Controlling vortex induced vibrations of cylindrical structures placed near a plane boundary

控制平面边界附近圆柱形结构的涡激振动

• 批准号: RGPIN-2016-04079
• 负责人: Morton, Chris
• 金额: $ 1.75万
• 依托单位: University of Calgary
• 依托单位国家: 加拿大
• 项目类别: Discovery Grants Program - Individual
• 财政年份: 2017
• 资助国家: 加拿大
• 起止时间: 2017-01-01 至 2018-12-31
• 项目状态: 已结题
• 来源: https://www.nserc-crsng.gc.ca/ase-oro/Details-Detailles_eng.asp?id=638680
• 关键词: Controlling; vortex; induced; vibrations; cylindrical

This proposal focuses on understanding and controlling vortex induced vibrations (VIV) from circular cylinders placed near a plane boundary.
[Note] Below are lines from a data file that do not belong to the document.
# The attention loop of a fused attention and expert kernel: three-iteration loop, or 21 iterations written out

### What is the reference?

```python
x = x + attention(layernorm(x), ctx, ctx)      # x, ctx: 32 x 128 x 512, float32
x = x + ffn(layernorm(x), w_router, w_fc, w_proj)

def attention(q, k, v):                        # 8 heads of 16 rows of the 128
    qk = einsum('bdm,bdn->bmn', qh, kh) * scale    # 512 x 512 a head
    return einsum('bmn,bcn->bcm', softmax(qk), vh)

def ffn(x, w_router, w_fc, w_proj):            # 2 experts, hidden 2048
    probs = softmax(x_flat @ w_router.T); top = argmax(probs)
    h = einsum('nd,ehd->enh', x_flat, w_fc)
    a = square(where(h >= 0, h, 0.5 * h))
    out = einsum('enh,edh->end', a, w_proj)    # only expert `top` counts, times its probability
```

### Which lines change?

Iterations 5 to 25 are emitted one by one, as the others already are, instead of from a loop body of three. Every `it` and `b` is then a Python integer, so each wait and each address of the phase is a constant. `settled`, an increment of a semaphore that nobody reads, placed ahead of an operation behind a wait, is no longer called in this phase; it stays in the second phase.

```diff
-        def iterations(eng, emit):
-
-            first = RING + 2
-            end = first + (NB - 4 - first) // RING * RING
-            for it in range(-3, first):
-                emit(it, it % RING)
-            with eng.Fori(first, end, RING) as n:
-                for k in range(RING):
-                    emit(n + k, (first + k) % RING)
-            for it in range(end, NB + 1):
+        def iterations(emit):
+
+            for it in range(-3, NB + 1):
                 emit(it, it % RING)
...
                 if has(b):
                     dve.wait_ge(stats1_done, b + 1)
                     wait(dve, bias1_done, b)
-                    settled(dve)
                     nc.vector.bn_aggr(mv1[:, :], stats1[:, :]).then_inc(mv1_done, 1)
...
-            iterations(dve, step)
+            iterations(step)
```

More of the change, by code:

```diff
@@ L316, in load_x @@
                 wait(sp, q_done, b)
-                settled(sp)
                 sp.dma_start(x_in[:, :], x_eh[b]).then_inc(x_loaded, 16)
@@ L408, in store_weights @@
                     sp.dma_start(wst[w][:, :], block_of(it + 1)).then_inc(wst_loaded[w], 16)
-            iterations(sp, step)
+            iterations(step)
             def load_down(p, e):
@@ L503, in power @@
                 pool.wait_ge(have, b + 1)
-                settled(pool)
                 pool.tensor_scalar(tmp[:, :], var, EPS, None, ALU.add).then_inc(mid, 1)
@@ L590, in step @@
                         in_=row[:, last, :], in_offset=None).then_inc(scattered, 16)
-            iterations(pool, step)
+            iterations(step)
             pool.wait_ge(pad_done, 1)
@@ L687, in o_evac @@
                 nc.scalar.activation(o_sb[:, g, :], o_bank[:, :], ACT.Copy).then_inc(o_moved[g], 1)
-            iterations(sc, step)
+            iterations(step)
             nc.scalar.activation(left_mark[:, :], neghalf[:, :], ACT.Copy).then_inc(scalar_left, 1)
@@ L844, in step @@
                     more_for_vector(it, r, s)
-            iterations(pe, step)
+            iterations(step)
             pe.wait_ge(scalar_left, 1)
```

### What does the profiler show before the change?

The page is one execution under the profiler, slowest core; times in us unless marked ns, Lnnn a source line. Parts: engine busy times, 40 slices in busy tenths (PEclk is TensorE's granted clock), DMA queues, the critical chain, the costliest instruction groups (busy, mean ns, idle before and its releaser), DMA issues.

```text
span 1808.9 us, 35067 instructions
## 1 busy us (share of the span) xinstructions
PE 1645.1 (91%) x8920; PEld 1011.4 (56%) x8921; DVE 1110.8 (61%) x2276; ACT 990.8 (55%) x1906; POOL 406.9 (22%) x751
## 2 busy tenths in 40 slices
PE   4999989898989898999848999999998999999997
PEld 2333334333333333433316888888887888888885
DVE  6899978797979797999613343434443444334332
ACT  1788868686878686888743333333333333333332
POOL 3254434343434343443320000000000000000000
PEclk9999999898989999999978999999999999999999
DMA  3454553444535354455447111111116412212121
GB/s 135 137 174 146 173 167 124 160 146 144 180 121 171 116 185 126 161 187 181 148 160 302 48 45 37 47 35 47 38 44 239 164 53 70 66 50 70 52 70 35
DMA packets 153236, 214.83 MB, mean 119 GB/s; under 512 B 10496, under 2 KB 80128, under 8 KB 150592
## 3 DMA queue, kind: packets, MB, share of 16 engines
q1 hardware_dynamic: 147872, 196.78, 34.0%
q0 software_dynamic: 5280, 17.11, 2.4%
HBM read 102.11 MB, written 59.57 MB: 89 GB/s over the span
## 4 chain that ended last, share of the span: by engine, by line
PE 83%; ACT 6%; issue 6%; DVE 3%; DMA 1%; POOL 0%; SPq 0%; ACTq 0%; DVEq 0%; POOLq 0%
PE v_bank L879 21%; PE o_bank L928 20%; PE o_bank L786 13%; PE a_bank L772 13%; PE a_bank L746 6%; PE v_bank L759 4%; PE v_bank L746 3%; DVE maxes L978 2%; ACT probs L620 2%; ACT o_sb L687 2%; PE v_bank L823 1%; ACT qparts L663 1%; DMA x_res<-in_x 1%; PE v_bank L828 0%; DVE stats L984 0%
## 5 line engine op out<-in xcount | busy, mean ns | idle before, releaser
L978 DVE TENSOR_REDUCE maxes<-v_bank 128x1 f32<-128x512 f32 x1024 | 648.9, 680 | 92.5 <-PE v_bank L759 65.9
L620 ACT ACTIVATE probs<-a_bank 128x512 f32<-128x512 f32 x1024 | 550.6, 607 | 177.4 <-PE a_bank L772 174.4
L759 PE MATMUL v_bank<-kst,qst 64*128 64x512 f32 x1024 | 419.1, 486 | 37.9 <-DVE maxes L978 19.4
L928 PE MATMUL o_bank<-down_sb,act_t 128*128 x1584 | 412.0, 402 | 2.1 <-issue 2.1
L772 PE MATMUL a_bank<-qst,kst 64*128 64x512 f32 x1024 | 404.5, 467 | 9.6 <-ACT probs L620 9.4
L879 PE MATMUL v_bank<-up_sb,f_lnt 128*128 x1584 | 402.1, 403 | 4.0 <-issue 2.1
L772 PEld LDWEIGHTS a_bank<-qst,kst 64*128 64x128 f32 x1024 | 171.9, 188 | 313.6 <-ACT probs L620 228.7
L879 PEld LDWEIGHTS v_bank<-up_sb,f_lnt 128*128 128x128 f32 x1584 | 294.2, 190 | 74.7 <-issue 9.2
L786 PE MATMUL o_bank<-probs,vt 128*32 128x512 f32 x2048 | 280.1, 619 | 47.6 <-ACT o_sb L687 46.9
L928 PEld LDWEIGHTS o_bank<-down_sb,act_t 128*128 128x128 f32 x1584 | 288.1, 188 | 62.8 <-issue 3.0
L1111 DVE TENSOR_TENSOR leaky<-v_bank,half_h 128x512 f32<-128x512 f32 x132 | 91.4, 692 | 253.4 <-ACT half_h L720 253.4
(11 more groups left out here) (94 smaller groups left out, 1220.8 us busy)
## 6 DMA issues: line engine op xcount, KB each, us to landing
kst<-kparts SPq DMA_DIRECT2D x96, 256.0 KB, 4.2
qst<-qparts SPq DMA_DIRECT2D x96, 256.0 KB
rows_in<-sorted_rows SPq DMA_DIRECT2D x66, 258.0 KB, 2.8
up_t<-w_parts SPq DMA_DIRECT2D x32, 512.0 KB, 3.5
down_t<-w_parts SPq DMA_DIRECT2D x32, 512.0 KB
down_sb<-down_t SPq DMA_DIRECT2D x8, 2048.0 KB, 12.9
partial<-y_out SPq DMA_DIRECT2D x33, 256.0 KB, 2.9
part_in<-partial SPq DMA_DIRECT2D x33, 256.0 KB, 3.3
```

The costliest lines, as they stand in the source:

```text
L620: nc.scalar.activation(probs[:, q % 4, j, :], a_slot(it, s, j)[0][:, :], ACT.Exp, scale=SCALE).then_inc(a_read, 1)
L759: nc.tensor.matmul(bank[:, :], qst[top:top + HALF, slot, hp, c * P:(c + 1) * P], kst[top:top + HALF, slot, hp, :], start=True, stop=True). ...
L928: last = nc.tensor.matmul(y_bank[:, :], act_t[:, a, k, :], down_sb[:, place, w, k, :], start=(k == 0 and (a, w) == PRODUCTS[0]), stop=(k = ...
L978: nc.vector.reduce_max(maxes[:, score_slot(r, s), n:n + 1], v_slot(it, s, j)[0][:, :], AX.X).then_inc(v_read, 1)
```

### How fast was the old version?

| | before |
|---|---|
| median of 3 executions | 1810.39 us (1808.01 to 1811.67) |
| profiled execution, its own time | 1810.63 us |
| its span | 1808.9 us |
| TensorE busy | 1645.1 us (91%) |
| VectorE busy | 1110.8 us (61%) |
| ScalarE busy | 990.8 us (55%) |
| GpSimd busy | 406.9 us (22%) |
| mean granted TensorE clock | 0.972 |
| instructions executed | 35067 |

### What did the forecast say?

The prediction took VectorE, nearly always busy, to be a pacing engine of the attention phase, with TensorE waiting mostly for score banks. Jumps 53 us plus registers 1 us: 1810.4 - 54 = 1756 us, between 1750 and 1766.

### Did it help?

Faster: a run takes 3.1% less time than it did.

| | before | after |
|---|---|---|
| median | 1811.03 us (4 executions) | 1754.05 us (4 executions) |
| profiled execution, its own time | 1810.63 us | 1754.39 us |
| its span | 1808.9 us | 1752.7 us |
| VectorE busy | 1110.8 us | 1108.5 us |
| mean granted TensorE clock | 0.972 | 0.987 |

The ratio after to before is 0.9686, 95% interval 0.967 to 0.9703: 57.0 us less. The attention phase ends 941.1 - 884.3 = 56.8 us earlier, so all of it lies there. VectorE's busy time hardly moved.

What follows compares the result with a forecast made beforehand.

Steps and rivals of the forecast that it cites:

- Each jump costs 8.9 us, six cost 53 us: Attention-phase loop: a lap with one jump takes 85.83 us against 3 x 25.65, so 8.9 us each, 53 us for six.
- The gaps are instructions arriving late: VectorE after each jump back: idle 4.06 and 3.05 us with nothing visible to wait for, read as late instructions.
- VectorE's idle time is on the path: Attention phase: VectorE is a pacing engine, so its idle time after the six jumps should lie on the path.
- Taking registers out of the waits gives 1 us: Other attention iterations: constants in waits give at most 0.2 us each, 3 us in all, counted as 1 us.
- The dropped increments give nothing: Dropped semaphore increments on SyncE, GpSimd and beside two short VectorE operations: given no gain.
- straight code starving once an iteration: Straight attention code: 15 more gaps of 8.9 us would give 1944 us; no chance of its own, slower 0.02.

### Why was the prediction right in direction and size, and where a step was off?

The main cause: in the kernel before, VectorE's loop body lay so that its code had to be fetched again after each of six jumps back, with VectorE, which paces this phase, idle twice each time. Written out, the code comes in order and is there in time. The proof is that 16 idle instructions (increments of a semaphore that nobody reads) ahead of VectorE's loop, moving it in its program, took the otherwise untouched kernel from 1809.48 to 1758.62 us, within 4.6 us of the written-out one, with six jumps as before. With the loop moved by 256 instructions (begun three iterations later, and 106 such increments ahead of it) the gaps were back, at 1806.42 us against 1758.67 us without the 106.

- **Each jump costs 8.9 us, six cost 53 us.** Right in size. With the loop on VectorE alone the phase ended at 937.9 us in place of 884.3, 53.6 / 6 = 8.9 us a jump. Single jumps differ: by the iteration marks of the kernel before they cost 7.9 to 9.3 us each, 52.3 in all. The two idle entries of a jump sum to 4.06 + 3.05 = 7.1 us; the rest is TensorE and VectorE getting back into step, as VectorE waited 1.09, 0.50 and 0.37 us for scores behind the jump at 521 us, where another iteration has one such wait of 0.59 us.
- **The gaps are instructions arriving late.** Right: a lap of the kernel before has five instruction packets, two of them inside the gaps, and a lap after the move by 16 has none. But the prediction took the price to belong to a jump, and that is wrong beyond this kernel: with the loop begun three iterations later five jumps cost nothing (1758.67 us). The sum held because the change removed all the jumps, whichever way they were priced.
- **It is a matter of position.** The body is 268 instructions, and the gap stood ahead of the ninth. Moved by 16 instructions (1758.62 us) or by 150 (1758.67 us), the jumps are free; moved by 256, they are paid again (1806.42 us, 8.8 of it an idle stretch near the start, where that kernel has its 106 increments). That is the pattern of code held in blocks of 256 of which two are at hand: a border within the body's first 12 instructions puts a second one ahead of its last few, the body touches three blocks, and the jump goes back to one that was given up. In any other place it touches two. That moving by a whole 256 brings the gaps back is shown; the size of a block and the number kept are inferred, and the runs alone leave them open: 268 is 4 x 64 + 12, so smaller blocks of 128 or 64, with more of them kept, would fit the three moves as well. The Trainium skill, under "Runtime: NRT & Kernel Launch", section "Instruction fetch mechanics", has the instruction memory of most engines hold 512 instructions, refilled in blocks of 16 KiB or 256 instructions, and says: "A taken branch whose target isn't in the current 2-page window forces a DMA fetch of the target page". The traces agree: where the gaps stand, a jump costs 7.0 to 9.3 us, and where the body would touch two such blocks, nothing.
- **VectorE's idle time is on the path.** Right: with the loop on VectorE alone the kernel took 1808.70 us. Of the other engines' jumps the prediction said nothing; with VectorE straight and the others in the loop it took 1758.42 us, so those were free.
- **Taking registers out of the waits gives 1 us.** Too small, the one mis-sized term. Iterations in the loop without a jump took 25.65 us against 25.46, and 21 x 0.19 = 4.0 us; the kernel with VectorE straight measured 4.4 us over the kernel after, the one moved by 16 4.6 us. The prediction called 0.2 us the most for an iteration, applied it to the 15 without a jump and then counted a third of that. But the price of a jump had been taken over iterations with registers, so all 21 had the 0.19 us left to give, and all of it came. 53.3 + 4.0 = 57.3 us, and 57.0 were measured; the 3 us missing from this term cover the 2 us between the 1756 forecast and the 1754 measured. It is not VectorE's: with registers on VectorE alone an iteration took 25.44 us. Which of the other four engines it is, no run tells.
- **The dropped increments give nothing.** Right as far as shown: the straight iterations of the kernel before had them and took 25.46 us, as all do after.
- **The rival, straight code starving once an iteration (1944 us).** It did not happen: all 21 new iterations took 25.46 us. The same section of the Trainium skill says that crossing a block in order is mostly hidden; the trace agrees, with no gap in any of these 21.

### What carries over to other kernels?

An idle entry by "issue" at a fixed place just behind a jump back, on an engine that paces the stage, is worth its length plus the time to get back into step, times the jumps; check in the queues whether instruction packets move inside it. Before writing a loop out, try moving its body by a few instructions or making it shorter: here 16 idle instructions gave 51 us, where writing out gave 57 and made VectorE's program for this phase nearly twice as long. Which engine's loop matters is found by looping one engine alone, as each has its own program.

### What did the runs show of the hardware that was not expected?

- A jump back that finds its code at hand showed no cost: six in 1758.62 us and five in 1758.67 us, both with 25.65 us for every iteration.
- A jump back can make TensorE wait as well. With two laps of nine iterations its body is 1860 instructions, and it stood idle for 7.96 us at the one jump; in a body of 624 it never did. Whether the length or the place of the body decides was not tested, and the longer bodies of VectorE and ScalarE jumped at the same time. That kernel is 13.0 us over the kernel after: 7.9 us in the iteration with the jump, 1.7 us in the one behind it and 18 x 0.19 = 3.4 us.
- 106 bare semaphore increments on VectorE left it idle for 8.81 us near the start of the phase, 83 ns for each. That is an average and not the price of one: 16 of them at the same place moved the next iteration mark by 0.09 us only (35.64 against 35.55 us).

The two direct applications of this research are: (i) maintaining the integrity of civil structures and mechanical engineering devices which may undergo VIV in a cross-flow environment, and (ii) the harvesting of hydrokinetic fluid energy from rivers and ocean currents using VIV. The long term objective of this research program (10+ years), is to elucidate the flow physics associated with the VIV of circular cylinders placed near a plane boundary with application to developing omni-directional passive flow control devices capable of either enhancing or suppressing VIV. The program vision is to establish a thorough and fundamental understanding of vortex shedding and VIV via a mix of theoretical analysis and experimental testing. The research program can be divided into two phases. Phase I will be focused on understanding the vortex shedding and VIV of circular cylinders placed near a plane boundary by relating the relevant flow field, geometrical, and model parameters to the associated pressure field, frequency of vortex shedding, and VIV regimes. The governing dimensionless parameters will be varied parametrically and the importance of three-dimensional phenomena, such as the effect of model aspect ratio and end effects on the vortex formation process will be explored. Phase II research is targeted towards topic-specific questions in vortex shedding and VIV. In particular, the goal is to explain the fundamental flow physics associated with passive control of vortex shedding and VIV, and find optimal performance criteria to either maximize energy extraction or minimize structural fatigue. The significant experimental component of the research program will be carried out in the applicants operational research water tunnel facility equipped with state-of-the-art flow diagnostic equipment (Particle Image Velocimetry, Laser Doppler Velocimetry, and force sensors). Prospective HQP will receive unique practical and theoretical knowledge related to flow modeling, experimental methods, uncertainty analysis, flow-induced vibrations, and energy transfer between moving fluids and compliant structures. These skills are transferable to industry applications in Canada, e.g., renewable energy and civil/offshore structure design.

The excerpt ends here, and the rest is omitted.